Otro aspecto que contribuyó a esta corrupción fue la tendencia a la cooptación por parte de movimientos políticos más amplios. Atrayendo hacia sí a figuras prominentes y a discursos del socialismo y del liberalismo, muchas feministas se vieron atrapadas en agendas que, aunque superficiales, no abordaban las luchas fundamentales que enfrentaban las mujeres. Así, las sufragistas, en lugar de propulsar un cambio social integral, se encontraron participando en estrategias de poder que privilegiaban un acceso limitado al poder, sin cuestionar realmente las estructuras subyacentes que perpetuaban la opresión.

En contrapartida, algunas voces, aunque marginadas, comenzaron a alzar sus gritos desde las sombras. Mujeres como Sojourner Truth y Ida B. Wells lucharon por un feminismo inclusivo, haciendo hincapié en la interseccionalidad mucho antes de que se consolidara como un término pertinente. Sin embargo, sus contribuciones fueron sistemáticamente relegadas al olvido y su enérgica defensa de los derechos de todas las mujeres pasó desapercibida en la narrativa dominante. Esto generó un feminismo que, en lugar de ser una lucha por los derechos de todas, se desdobló en facciones que preferían estrechar la puerta tras de sí, en lugar de abrirla a otras.

Así, la primera ola del feminismo, en su ansia por alcanzar logros concretos, dejó un legado inquietante: la capacidad de la lucha misma para traicionar sus principios. Este fenómeno nos invita a cuestionar la naturaleza del activismo: ¿puede un movimiento verdaderamente cambiar el status quo si, en su proceso, se convierte en un reflejo distorsionado de las mismas estructuras que una vez criticó?
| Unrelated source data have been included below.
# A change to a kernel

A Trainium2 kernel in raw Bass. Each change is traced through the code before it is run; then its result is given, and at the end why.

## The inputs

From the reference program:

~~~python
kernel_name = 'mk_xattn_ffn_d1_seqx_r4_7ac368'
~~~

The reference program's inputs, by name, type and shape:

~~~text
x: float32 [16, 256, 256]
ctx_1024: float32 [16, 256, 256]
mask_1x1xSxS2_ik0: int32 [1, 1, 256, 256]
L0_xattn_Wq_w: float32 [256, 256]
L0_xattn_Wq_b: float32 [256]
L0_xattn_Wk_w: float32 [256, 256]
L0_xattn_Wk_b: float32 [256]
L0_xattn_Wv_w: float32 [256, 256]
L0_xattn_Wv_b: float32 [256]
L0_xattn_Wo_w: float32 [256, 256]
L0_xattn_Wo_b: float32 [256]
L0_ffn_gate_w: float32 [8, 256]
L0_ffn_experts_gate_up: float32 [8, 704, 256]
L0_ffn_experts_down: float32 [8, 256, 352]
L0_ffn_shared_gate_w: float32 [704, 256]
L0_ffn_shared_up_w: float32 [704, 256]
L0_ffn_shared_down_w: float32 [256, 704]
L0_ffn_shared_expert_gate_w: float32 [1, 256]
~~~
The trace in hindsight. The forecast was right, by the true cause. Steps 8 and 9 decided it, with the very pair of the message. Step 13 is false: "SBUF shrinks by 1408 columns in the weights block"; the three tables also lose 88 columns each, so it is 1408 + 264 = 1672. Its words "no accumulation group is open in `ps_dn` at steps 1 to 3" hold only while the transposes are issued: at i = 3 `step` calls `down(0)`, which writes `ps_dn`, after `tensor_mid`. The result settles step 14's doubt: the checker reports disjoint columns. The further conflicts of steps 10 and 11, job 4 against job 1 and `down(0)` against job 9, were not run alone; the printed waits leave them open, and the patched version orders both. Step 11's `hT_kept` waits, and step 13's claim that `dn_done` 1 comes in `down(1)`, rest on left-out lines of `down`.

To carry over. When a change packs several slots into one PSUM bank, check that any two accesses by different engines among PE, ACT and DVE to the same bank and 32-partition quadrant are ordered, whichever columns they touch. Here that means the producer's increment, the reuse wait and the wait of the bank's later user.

Este dilema persiste y debe ser abordado, especialmente hoy, cuando los movimientos feministas contemporáneos luchan por la visibilidad en un mundo que aún permanece sumido en el patriarcado.

Es crucial que el feminismo evolucione y aprenda de las lecciones de esta primera ola. Para que la lucha se mantenga genuina y sea verdaderamente emancipadora, las feministas actuales deben adoptar una postura crítica ante las divisiones históricas que han lastrado al movimiento. La historia de la corrupción de la primera ola no debe ser un simple relato de errores, sino una invitación a construir un feminismo donde cada mujer, independientemente de su raza, clase o sexualidad, no solo sea escuchada, sino que recupere su lugar en la narrativa de la lucha. No podemos permitir que el sufragismo se convierta en un recuerdo nostálgico; debe ser un catalizador para el cambio, un recordatorio de que el verdadero empoderamiento se logra cuando se lucha por la totalidad de la experiencia femenina y no solo por la parte que resulta conveniente.